╭─ Dataset records

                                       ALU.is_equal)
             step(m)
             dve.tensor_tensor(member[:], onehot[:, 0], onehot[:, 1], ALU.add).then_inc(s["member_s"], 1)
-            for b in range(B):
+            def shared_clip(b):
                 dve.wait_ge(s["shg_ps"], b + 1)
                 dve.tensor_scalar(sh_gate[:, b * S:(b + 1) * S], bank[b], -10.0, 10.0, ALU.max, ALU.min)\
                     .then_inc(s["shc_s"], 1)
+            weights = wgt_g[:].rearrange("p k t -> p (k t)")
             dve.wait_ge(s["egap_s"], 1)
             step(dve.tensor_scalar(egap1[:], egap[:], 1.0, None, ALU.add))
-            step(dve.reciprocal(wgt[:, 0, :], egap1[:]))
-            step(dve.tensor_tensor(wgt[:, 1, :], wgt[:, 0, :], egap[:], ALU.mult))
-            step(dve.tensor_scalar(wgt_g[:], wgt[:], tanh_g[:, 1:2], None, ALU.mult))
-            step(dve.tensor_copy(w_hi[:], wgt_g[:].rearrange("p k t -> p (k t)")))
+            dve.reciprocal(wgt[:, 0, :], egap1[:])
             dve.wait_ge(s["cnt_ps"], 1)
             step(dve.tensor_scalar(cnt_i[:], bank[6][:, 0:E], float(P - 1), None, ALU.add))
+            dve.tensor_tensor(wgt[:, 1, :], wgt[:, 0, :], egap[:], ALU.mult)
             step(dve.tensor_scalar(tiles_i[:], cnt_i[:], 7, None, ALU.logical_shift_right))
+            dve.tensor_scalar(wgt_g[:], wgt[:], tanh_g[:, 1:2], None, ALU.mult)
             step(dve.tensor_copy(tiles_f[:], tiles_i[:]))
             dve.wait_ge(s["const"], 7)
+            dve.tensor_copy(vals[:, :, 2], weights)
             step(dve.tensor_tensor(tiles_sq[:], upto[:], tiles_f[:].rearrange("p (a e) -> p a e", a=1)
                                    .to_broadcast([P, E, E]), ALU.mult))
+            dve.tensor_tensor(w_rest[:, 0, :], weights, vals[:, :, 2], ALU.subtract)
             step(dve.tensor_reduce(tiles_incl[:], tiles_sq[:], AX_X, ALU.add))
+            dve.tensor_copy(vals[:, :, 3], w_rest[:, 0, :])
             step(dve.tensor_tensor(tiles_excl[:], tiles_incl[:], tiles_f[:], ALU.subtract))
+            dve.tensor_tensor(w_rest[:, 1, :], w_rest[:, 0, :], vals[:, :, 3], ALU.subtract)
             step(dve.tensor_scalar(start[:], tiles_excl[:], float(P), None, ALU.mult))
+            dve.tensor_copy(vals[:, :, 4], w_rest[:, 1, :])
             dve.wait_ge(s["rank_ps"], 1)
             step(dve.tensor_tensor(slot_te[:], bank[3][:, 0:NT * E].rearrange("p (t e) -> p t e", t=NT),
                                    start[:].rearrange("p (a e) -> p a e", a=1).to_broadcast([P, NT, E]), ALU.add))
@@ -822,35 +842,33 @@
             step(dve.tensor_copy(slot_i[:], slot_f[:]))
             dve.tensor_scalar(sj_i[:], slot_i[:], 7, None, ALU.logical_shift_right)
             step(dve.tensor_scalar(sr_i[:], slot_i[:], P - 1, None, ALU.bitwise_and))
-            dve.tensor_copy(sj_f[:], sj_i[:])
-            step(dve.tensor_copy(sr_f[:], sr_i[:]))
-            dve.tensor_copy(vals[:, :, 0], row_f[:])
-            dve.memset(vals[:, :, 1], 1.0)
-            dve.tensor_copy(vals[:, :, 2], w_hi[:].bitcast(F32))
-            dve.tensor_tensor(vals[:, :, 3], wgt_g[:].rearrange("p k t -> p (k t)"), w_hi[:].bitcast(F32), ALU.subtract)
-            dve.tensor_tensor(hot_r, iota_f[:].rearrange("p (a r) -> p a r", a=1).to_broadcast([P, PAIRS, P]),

╰─

_Work instruction_: Nothing may change. Retype all of the entries.

_Result below_:
                                       ALU.is_equal)
             step(m)
             dve.tensor_tensor(member[:], onehot[:, 0], onehot[:, 1], ALU.add).then_inc(s["member_s"], 1)
-            for b in range(B):
+            def shared_clip(b):
                 dve.wait_ge(s["shg_ps"], b + 1)
                 dve.tensor_scalar(sh_gate[:, b * S:(b + 1) * S], bank[b], -10.0, 10.0, ALU.max, ALU.min)\
                     .then_inc(s["shc_s"], 1)
+            weights = wgt_g[:].rearrange("p k t -> p (k t)")
             dve.wait_ge(s["egap_s"], 1)
             step(dve.tensor_scalar(egap1[:], egap[:], 1.0, None, ALU.add))
-            step(dve.reciprocal(wgt[:, 0, :], egap1[:]))
-            step(dve.tensor_tensor(wgt[:, 1, :], wgt[:, 0, :], egap[:], ALU.mult))
-            step(dve.tensor_scalar(wgt_g[:], wgt[:], tanh_g[:, 1:2], None, ALU.mult))
-            step(dve.tensor_copy(w_hi[:], wgt_g[:].rearrange("p k t -> p (k t)")))
+            dve.reciprocal(wgt[:, 0, :], egap1[:])
             dve.wait_ge(s["cnt_ps"], 1)
             step(dve.tensor_scalar(cnt_i[:], bank[6][:, 0:E], float(P - 1), None, ALU.add))
+            dve.tensor_tensor(wgt[:, 1, :], wgt[:, 0, :], egap[:], ALU.mult)
             step(dve.tensor_scalar(tiles_i[:], cnt_i[:], 7, None, ALU.logical_shift_right))
+            dve.tensor_scalar(wgt_g[:], wgt[:], tanh_g[:, 1:2], None, ALU.mult)
             step(dve.tensor_copy(tiles_f[:], tiles_i[:]))
             dve.wait_ge(s["const"], 7)
+            dve.tensor_copy(vals[:, :, 2], weights)
             step(dve.tensor_tensor(tiles_sq[:], upto[:], tiles_f[:].rearrange("p (a e) -> p a e", a=1)
                                    .to_broadcast([P, E, E]), ALU.mult))
+            dve.tensor_tensor(w_rest[:, 0, :], weights, vals[:, :, 2], ALU.subtract)
             step(dve.tensor_reduce(tiles_incl[:], tiles_sq[:], AX_X, ALU.add))
+            dve.tensor_copy(vals[:, :, 3], w_rest[:, 0, :])
             step(dve.tensor_tensor(tiles_excl[:], tiles_incl[:], tiles_f[:], ALU.subtract))
+            dve.tensor_tensor(w_rest[:, 1, :], w_rest[:, 0, :], vals[:, :, 3], ALU.subtract)
             step(dve.tensor_scalar(start[:], tiles_excl[:], float(P), None, ALU.mult))
+            dve.tensor_copy(vals[:, :, 4], w_rest[:, 1, :])
             dve.wait_ge(s["rank_ps"], 1)
             step(dve.tensor_tensor(slot_te[:], bank[3][:, 0:NT * E].rearrange("p (t e) -> p t e", t=NT),
                                    start[:].rearrange("p (a e) -> p a e", a=1).to_broadcast([P, NT, E]), ALU.add))
@@ -822,35 +842,33 @@
             step(dve.tensor_copy(slot_i[:], slot_f[:]))
             dve.tensor_scalar(sj_i[:], slot_i[:], 7, None, ALU.logical_shift_right)
             step(dve.tensor_scalar(sr_i[:], slot_i[:], P - 1, None, ALU.bitwise_and))
-            dve.tensor_copy(sj_f[:], sj_i[:])
-            step(dve.tensor_copy(sr_f[:], sr_i[:]))
-            dve.tensor_copy(vals[:, :, 0], row_f[:])
-            dve.memset(vals[:, :, 1], 1.0)
-            dve.tensor_copy(vals[:, :, 2], w_hi[:].bitcast(F32))
-            dve.tensor_tensor(vals[:, :, 3], wgt_g[:].rearrange("p k t -> p (k t)"), w_hi[:].bitcast(F32), ALU.subtract)
-            dve.tensor_tensor(hot_r, iota_f[:].rearrange("p (a r) -> p a r", a=1).to_broadcast([P, PAIRS, P]),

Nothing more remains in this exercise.